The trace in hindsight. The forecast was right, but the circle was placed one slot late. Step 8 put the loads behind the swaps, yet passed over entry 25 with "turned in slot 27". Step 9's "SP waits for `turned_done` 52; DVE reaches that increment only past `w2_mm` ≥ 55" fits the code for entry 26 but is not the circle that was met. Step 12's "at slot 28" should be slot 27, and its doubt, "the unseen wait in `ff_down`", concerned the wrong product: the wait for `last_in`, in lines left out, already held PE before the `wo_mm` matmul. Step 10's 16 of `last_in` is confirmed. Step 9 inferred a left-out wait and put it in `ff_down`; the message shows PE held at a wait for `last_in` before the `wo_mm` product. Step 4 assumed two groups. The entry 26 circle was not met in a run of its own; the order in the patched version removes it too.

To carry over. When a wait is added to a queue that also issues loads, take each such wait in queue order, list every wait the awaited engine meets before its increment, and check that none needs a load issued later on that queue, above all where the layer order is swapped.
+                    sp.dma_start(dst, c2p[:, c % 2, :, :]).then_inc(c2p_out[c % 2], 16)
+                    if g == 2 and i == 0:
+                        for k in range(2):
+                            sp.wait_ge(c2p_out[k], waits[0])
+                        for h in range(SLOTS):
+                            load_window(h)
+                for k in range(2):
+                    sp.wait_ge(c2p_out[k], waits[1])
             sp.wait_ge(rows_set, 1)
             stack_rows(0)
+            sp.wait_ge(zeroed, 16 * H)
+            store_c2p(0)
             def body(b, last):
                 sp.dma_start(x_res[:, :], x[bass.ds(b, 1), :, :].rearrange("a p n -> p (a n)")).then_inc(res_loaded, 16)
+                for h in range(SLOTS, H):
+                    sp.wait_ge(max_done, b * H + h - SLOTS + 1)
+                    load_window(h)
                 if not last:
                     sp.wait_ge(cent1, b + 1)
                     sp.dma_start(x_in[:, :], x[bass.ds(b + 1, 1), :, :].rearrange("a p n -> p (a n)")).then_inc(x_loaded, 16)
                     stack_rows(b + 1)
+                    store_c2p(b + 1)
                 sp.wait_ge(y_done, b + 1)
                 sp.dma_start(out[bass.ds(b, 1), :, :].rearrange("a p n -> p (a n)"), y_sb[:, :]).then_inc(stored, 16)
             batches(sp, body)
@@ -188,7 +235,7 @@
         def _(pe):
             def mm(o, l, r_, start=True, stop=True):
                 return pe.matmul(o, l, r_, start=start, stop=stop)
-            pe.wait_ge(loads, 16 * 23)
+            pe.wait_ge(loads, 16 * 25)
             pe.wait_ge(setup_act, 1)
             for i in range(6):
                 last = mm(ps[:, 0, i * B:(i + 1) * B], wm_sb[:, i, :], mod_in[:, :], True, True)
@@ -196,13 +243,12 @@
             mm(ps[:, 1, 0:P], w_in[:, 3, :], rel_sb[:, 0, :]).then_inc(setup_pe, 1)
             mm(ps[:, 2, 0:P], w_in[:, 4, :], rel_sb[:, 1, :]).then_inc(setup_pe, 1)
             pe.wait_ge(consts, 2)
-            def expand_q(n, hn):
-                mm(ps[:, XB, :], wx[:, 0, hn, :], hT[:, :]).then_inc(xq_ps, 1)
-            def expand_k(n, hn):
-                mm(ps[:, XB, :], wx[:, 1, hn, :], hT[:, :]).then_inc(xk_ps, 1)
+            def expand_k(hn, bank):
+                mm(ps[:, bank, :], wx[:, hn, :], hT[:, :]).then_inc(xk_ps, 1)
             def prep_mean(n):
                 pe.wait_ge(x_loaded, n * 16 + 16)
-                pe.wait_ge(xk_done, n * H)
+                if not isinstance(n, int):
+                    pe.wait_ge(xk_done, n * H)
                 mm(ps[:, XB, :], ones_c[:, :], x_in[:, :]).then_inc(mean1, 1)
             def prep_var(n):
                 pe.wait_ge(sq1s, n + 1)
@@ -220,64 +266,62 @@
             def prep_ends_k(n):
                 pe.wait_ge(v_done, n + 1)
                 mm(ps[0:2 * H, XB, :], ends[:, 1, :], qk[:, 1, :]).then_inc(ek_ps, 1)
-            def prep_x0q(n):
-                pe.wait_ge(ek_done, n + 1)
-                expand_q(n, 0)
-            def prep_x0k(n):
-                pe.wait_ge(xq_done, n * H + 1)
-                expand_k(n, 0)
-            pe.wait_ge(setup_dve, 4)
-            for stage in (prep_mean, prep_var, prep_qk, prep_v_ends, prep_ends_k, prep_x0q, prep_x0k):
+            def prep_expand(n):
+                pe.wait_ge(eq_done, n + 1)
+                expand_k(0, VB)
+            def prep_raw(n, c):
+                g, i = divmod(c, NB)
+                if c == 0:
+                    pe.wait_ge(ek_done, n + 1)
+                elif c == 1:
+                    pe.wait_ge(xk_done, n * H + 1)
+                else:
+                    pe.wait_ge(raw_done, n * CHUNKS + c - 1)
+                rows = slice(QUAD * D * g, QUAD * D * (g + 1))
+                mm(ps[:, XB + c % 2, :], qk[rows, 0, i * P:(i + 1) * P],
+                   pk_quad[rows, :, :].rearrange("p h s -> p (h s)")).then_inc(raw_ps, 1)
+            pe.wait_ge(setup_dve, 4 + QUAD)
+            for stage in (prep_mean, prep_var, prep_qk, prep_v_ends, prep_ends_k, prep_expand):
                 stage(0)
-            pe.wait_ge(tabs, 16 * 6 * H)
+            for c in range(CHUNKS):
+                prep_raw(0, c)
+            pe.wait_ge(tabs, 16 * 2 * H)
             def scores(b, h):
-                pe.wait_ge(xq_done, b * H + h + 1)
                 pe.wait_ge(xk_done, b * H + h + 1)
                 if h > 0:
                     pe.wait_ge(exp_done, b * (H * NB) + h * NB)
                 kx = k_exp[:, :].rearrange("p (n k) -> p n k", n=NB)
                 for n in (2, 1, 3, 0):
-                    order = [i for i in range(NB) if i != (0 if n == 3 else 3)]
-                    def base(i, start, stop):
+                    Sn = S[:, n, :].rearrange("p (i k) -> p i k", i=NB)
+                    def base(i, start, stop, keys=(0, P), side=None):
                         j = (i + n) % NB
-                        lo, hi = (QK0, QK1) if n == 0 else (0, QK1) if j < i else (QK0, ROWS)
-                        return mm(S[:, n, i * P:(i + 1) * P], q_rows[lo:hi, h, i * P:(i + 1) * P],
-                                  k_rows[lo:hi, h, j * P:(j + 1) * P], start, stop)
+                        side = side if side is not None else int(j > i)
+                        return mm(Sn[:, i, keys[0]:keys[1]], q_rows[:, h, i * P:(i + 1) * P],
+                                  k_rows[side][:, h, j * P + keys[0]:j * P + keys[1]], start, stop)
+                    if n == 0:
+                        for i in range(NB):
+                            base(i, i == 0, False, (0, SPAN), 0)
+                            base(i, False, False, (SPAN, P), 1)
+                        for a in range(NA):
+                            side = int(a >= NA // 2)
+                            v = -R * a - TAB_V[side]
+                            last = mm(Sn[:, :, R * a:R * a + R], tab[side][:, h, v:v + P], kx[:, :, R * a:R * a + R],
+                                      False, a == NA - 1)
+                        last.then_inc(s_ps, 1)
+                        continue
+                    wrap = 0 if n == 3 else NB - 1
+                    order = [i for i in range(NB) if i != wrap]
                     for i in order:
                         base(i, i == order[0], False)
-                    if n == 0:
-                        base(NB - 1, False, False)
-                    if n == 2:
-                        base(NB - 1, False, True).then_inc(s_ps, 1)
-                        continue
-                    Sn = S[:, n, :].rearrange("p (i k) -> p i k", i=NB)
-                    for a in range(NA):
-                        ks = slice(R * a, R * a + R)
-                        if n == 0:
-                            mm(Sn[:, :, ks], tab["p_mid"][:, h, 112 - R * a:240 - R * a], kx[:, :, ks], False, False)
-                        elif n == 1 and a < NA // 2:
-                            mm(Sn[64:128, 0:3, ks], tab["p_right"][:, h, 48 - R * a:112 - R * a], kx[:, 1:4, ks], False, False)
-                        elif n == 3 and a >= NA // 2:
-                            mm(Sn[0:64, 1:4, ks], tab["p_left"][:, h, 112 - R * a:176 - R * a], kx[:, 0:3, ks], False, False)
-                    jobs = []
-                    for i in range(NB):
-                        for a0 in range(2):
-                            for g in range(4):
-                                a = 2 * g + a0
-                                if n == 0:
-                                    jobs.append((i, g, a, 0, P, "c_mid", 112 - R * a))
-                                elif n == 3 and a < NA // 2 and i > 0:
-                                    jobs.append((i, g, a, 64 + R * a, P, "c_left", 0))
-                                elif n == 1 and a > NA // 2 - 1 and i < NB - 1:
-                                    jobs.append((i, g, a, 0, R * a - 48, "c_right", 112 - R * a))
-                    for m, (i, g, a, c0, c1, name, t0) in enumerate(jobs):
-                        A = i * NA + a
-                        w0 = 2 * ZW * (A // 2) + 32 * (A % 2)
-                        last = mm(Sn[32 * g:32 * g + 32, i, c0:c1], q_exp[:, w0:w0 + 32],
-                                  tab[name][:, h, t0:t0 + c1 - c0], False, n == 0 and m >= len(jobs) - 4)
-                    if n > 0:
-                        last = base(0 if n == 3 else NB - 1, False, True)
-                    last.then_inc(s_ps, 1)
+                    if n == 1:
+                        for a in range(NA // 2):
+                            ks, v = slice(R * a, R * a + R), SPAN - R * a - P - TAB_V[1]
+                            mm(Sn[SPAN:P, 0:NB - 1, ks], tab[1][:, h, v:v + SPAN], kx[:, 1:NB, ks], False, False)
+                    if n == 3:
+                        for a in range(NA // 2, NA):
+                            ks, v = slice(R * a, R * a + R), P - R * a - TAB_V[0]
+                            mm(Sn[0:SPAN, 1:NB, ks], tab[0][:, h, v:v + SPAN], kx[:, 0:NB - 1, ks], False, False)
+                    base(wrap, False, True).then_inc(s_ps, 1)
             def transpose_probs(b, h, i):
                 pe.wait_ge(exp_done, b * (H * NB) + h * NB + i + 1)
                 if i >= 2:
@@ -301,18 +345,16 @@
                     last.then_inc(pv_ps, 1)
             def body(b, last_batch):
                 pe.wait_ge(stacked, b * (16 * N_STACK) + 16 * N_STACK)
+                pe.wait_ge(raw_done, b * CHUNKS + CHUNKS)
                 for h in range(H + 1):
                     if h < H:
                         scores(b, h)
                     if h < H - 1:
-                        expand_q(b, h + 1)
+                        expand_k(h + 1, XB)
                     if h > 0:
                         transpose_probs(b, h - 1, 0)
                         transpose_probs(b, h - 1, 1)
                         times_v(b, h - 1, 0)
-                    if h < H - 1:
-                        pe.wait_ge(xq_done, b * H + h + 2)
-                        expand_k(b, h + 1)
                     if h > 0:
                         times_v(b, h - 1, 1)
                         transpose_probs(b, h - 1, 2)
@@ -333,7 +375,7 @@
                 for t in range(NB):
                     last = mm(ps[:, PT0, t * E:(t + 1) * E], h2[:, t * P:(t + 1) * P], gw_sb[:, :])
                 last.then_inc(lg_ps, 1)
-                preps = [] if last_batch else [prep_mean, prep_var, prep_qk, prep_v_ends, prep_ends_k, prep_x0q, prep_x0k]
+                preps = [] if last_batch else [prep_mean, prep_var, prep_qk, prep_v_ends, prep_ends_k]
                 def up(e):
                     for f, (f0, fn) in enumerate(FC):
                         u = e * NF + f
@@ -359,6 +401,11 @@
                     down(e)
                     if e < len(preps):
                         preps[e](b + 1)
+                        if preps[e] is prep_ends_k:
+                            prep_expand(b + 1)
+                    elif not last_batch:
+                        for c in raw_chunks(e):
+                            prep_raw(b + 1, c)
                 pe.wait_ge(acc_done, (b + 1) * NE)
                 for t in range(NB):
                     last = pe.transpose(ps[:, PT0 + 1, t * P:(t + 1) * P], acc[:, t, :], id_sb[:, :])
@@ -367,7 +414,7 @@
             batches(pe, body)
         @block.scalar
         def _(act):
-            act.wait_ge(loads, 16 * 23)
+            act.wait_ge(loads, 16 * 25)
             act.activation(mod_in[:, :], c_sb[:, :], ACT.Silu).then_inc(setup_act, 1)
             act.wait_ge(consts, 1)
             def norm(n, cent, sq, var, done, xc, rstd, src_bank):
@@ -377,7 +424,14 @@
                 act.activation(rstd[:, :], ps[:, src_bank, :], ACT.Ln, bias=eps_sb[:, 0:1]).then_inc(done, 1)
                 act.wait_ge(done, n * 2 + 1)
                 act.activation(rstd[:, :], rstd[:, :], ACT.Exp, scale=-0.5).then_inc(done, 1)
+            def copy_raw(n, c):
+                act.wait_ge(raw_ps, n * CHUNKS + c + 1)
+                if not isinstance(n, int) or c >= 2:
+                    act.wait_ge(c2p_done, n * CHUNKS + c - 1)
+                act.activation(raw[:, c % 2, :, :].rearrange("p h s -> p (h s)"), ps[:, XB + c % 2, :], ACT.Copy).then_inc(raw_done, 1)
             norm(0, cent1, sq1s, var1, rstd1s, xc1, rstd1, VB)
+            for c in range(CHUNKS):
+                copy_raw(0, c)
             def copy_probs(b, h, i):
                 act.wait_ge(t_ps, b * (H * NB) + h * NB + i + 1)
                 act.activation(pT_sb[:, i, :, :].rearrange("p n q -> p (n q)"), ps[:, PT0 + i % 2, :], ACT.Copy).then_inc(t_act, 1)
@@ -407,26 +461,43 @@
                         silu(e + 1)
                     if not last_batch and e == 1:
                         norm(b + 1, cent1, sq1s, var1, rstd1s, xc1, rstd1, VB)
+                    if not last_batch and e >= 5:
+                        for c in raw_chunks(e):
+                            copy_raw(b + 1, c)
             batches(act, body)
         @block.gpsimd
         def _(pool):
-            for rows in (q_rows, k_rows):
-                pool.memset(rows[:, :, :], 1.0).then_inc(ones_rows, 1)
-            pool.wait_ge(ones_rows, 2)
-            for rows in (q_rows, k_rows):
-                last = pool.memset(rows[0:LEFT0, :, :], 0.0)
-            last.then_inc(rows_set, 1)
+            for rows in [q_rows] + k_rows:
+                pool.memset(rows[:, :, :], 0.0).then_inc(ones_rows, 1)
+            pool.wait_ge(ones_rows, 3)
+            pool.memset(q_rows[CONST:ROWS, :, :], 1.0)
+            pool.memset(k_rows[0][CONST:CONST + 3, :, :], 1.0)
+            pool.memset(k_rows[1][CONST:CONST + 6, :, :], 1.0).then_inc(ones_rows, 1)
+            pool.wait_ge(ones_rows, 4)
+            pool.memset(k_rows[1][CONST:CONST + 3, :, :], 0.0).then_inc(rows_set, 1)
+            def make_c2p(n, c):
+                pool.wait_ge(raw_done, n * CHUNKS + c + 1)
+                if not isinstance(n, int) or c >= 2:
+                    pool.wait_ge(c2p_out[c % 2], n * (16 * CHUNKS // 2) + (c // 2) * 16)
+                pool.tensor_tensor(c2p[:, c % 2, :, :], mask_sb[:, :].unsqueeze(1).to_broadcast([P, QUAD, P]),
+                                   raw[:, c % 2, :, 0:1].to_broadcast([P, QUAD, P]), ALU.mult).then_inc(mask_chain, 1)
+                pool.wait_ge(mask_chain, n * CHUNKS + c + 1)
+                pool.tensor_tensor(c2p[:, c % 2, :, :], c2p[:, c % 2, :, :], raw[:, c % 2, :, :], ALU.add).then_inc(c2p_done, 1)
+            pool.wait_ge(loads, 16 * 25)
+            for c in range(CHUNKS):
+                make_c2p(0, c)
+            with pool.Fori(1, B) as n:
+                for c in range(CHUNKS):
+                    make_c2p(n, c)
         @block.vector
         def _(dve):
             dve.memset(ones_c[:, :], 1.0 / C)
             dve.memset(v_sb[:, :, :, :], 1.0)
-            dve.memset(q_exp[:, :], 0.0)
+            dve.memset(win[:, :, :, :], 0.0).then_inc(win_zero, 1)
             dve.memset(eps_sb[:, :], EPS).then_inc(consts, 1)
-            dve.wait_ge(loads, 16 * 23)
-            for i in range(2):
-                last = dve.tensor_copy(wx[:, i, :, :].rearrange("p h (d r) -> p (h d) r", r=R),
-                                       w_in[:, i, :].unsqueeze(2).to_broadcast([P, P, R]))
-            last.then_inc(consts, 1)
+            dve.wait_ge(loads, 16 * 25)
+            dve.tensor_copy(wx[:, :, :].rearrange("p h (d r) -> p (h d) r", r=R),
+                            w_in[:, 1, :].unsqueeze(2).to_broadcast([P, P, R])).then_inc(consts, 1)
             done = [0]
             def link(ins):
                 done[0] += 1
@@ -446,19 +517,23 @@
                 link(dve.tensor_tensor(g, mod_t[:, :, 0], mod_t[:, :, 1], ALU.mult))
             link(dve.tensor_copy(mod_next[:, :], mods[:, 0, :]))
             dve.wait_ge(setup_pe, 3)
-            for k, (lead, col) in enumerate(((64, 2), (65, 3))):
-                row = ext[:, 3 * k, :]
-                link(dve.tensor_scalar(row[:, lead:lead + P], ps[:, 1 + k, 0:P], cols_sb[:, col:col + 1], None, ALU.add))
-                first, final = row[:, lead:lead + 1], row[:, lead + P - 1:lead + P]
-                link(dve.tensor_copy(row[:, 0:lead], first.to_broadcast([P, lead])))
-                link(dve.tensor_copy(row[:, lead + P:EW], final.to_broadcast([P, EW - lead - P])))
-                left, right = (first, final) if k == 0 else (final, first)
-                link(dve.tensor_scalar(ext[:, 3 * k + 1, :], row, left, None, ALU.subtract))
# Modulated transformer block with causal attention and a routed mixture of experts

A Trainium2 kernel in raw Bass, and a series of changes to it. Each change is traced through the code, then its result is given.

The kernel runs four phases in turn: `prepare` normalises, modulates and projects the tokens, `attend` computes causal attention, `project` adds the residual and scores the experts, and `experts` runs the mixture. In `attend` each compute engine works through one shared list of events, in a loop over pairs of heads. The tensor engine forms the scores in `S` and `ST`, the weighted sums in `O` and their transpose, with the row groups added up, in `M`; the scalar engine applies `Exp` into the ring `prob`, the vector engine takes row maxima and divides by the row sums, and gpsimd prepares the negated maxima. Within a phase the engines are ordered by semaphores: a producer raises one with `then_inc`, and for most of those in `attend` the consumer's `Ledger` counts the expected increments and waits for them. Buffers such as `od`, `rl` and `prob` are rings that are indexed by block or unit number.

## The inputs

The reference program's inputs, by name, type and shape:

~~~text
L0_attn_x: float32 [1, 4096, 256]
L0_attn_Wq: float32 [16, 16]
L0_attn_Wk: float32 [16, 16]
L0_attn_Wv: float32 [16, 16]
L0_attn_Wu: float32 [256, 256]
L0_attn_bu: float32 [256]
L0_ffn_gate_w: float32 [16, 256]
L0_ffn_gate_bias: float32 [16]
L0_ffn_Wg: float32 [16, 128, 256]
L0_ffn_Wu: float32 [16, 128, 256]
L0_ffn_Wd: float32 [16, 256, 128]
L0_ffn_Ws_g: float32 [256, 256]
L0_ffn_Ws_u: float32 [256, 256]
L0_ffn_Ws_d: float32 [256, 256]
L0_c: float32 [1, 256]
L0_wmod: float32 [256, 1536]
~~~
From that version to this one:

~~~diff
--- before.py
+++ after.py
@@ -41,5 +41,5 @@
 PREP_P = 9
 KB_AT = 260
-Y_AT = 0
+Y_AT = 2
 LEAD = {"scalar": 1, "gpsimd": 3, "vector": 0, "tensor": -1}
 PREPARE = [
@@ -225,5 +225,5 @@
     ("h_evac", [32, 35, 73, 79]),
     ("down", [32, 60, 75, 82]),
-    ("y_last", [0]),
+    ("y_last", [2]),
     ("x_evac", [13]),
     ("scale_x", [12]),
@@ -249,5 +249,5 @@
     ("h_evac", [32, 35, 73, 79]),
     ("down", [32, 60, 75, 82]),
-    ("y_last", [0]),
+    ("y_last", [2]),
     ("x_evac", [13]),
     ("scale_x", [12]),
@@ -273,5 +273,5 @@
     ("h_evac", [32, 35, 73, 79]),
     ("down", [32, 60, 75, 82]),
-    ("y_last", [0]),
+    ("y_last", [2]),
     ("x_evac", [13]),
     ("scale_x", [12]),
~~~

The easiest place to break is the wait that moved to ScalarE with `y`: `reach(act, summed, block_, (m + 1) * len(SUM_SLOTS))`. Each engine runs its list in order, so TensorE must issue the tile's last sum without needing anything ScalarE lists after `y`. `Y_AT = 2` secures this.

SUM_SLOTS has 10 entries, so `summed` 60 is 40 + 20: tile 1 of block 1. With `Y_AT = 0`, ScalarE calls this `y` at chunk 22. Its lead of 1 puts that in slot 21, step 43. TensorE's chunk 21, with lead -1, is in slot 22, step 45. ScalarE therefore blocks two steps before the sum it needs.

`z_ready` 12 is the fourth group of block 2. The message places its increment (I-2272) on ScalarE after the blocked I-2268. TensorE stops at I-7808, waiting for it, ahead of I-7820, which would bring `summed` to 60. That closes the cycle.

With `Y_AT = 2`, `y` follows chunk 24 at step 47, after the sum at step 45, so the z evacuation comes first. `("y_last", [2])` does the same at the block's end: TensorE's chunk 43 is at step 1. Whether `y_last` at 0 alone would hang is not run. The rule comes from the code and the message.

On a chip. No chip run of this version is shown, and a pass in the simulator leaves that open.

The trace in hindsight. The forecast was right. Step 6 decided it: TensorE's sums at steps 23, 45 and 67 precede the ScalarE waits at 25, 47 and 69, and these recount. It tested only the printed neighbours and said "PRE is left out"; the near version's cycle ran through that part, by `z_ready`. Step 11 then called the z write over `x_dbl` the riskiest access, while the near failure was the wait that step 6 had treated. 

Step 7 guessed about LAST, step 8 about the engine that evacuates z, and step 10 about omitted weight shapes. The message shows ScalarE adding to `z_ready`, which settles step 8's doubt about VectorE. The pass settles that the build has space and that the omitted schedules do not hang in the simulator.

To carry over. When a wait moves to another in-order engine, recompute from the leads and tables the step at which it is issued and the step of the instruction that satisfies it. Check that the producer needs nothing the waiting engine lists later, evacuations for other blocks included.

• • • • • • •

■ ASSIGNMENT:
Wherever a line holds the word "enumerate", copy that line out of the entries above.

■ TASK RESPONSE:
-                    for m, (i, g, a, c0, c1, name, t0) in enumerate(jobs):
                     for f, (f0, fn) in enumerate(FC):
-            for k, (lead, col) in enumerate(((64, 2), (65, 3))):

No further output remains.